In this Monday, June 8, 2020, photo, a piece of music by Ralph Vaughan Williams is displayed in Worthington, Ohio, in front of a YouTube video of the Atlanta Symphony performing it. The coronavirus pandemic has forced choral singers to raise their single voices in song from isolated settings, singing to audio files or online videos rather than with other singers who have the potential of spreading COVID-19. (AP Photo/Julie Carr Smyth)

WORTHINGTON, Ohio - My mother taught me that the best place in the world is on the inside of a chord. If you've ever been there, you'll know what she meant. It's a bear hug of awe and wonder, a sublime sliver of beauty or dissonance or genius powered by the humble human voice. Or, more precisely, by many human voices.

How I miss that place.

When COVID-19 first descended, our church choir sang for one final Sunday. The cases in Ohio were still few and it seemed important to us to be present. As we elbow-bumped our goodbyes that day, one friend joked, “Will I ever see you again?”

None of us imagined the lockdown that would ensue, the months of isolation and separation. The masks, the fears, the divisions.

In my world, coping with such stuff is what singing is for. I was taught to harmonize at my mother's knee, and she at her mother's. We break into rounds on long car trips. We perform at weddings, birthdays and funerals. I've joined a choir wherever I've settled, making fast friends along the way.

The coronavirus pandemic has shown me how much I rely on these choral interludes for my spirituality, my community, my sanity.

Our wonderful choir director, Brandon Moss, has helped ease the emptiness with a weekly email: a virtual warm-up, sheet music and YouTube links for singing at home and often something purely inspirational to quench the choral thirst.

For the first couple weeks, I ignored the emails. I was busy learning the new rules for how to cover the Ohio Statehouse, navigate the grocery store and fill my now endless free time.

By Week Three, my soul was starved. I opened the email and began. I warmed up. Alone. I queued up the audio file and followed my alto line into the void. “Mother Mary, full of grace, awaken... all our homes are gone, our loved ones taken... Mother Mary, calm our fears, have mercy..."

It helped. So I opened another email, and another. “I’ve known rivers. Ancient, dusky rivers. My soul has grown deep like the rivers,” I sang. “Tell me where is the road I can call my own, that I left, that I lost, so long ago?” I wept.

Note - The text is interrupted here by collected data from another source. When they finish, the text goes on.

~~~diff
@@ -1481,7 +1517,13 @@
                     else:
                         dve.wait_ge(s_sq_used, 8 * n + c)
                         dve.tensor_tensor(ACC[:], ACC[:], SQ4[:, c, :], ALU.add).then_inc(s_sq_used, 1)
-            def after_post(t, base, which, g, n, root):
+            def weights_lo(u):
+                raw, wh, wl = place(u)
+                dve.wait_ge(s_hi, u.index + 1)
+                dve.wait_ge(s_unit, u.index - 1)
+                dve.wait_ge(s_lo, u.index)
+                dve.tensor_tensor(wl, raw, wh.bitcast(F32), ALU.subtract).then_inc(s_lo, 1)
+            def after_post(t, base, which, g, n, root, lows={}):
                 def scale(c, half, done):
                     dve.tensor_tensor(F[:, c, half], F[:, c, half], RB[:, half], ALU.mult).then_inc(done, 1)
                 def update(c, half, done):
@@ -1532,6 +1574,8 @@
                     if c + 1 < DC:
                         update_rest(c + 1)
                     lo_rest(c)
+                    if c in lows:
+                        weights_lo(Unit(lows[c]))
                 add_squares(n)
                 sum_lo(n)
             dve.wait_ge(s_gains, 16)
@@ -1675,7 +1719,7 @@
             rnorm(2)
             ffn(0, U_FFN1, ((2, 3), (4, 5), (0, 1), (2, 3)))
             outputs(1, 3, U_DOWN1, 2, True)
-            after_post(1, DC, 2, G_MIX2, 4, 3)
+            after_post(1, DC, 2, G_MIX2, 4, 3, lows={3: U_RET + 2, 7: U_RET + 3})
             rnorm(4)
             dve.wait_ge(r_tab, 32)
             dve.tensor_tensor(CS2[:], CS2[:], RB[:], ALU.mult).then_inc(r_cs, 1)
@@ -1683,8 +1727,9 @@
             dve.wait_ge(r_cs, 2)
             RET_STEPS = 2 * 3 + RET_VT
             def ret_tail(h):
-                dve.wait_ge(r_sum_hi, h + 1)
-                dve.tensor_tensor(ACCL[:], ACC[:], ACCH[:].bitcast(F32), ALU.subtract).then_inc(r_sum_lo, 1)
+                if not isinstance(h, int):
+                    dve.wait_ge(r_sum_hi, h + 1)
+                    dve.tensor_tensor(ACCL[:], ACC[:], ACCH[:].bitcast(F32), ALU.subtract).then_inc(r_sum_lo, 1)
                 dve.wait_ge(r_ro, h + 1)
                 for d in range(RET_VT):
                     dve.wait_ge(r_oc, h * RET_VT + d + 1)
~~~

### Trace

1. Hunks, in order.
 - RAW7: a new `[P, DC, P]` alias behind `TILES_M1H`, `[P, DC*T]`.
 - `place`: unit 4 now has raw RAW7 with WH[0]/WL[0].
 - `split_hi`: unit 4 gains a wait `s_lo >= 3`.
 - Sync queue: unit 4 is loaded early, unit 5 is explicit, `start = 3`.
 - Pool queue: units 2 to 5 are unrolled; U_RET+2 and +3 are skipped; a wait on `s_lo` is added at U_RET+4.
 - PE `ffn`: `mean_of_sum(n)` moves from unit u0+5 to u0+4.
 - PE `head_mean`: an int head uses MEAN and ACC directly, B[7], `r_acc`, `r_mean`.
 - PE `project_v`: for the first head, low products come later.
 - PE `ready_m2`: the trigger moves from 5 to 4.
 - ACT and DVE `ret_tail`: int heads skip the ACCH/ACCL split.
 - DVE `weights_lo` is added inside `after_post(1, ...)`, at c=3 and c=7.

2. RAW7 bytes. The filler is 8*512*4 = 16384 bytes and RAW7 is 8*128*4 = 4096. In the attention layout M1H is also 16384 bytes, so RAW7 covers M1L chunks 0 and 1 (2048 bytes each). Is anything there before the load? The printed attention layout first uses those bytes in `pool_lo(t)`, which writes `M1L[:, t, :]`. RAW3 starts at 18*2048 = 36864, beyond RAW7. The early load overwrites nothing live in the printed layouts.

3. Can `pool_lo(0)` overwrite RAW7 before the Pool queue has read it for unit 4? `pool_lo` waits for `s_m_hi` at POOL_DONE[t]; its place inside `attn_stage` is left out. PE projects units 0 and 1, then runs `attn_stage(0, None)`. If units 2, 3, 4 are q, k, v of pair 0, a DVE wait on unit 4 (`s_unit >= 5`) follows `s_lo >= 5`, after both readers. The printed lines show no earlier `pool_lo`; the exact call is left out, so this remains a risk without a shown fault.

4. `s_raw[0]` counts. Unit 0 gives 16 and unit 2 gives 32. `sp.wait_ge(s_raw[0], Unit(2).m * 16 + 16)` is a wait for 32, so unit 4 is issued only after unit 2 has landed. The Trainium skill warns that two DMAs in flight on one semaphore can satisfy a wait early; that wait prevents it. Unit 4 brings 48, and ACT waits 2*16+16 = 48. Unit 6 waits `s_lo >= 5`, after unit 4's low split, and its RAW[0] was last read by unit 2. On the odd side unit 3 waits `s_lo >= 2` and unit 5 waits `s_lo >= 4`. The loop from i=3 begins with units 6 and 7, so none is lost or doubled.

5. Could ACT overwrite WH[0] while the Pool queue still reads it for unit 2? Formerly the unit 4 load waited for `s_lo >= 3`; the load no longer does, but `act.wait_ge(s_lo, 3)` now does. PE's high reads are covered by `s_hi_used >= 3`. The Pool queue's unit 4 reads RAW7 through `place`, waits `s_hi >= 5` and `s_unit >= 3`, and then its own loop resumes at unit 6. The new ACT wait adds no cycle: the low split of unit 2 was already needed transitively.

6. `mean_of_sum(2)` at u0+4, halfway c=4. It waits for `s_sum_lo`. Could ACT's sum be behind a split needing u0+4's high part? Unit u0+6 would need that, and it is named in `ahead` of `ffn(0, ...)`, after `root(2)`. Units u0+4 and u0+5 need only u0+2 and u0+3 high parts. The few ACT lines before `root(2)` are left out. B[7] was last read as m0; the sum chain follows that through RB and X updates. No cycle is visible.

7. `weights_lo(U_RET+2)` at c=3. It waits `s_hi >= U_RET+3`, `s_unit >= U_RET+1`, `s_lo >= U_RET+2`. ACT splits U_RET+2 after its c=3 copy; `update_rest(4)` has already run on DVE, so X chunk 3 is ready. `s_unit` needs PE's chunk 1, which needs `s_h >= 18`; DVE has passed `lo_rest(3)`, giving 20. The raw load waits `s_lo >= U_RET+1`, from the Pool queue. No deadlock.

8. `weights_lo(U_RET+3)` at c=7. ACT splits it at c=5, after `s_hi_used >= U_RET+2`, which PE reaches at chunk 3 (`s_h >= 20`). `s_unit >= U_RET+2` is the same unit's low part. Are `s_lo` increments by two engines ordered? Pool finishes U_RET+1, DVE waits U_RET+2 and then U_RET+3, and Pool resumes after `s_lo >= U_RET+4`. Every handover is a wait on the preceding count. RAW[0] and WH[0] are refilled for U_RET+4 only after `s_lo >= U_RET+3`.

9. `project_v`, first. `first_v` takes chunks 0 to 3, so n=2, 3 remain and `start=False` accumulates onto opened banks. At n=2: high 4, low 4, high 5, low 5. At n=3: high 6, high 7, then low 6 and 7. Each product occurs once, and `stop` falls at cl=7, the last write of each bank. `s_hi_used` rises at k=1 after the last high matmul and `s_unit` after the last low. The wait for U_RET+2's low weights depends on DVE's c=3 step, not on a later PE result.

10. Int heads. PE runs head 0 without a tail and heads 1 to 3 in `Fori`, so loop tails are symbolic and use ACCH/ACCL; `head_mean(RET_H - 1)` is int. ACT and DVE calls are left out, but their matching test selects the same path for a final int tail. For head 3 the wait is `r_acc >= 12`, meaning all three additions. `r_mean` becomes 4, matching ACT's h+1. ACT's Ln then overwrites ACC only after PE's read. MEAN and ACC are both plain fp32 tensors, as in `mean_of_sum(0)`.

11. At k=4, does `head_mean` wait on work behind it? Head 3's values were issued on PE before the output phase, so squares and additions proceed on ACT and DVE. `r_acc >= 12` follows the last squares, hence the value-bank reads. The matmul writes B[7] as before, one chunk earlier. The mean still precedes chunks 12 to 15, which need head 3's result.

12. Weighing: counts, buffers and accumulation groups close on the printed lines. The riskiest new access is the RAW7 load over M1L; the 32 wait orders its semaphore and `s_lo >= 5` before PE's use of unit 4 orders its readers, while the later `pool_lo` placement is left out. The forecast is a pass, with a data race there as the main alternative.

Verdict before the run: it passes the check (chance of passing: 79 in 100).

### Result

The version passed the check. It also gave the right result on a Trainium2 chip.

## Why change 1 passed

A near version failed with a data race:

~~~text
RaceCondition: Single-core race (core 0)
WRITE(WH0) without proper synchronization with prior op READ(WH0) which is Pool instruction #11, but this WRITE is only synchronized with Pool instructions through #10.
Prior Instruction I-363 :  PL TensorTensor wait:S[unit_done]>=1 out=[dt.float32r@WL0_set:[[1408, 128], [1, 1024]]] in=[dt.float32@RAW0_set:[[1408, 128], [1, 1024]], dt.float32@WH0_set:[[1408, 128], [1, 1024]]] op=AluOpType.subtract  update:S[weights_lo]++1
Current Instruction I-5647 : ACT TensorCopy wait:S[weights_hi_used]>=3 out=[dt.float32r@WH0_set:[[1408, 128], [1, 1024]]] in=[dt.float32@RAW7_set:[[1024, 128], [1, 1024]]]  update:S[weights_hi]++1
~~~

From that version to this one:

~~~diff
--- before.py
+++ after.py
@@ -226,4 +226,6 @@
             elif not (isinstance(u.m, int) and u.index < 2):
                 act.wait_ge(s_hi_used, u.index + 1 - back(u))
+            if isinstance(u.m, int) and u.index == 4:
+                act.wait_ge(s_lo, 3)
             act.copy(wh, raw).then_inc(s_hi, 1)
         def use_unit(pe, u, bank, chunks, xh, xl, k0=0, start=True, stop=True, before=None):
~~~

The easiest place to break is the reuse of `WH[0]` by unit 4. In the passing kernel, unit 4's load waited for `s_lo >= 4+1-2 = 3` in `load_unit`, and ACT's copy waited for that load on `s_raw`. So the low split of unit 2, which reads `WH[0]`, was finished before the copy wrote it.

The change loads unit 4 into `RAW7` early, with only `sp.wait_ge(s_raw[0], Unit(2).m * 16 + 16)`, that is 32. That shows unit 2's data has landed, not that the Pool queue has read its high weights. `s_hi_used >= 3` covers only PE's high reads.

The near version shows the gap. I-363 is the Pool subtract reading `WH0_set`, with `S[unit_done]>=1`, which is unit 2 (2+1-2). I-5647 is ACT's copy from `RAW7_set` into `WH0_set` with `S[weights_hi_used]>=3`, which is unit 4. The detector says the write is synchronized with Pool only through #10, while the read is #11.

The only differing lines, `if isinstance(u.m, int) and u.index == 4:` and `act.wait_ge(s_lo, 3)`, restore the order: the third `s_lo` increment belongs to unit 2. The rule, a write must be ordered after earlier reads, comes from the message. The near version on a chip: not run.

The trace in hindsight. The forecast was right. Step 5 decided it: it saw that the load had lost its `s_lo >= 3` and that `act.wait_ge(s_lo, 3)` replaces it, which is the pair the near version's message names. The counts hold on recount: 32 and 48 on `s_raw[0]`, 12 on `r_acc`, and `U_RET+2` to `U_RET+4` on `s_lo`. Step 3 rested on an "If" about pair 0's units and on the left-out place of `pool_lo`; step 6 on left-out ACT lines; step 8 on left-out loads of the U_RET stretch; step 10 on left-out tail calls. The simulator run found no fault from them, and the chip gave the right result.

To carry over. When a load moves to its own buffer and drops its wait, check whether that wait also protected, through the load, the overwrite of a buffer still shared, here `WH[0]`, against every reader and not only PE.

Easter Sunday arrived. I saw a silver lining. A dear friend directs a church choir in Kalamazoo, Michigan. I could sing hymns at my own virtual church service, then belt out a rousing “Hallelujah Chorus” rebroadcast a state away. I dressed up, I wore a flowery hat.

Yet even this music-filled day didn't put me inside a chord. Nor did the virtual choir project I participated in, recording myself via cellphone and emailing it to a distant curator. What I wanted was to be surrounded by friends of all vocal ranges, delivering a work of art we'd painstakingly worked on for months, artists and grateful audience in tune.

This story's ending isn't happy. Not yet. The hard truth is this highly infectious virus, spread through droplets from the mouth and nose, has blocked the road to my favourite place in the world, maybe for quite some time.

“There is no safe way for singers to rehearse together until there is a COVID-19 vaccine and a 95% effective treatment in place,” Dr. Lucinda Halstead, president of the Performing Arts Medical Association, said in May during a YouTube conversation on singing's future.

On one hand, how devastating to think of a world without choral music, even for a single life-saving year. On the other, it confirms what I always knew: Singing is breathing is life.

Perhaps this moment calls for a state-of-mind adjustment, a shift from “Hallelujah Chorus” optimism to something closer to Mozart's Requiem. Supremely moving, in spots even uplifting, because the sorrow and grief show us just how deeply we loved.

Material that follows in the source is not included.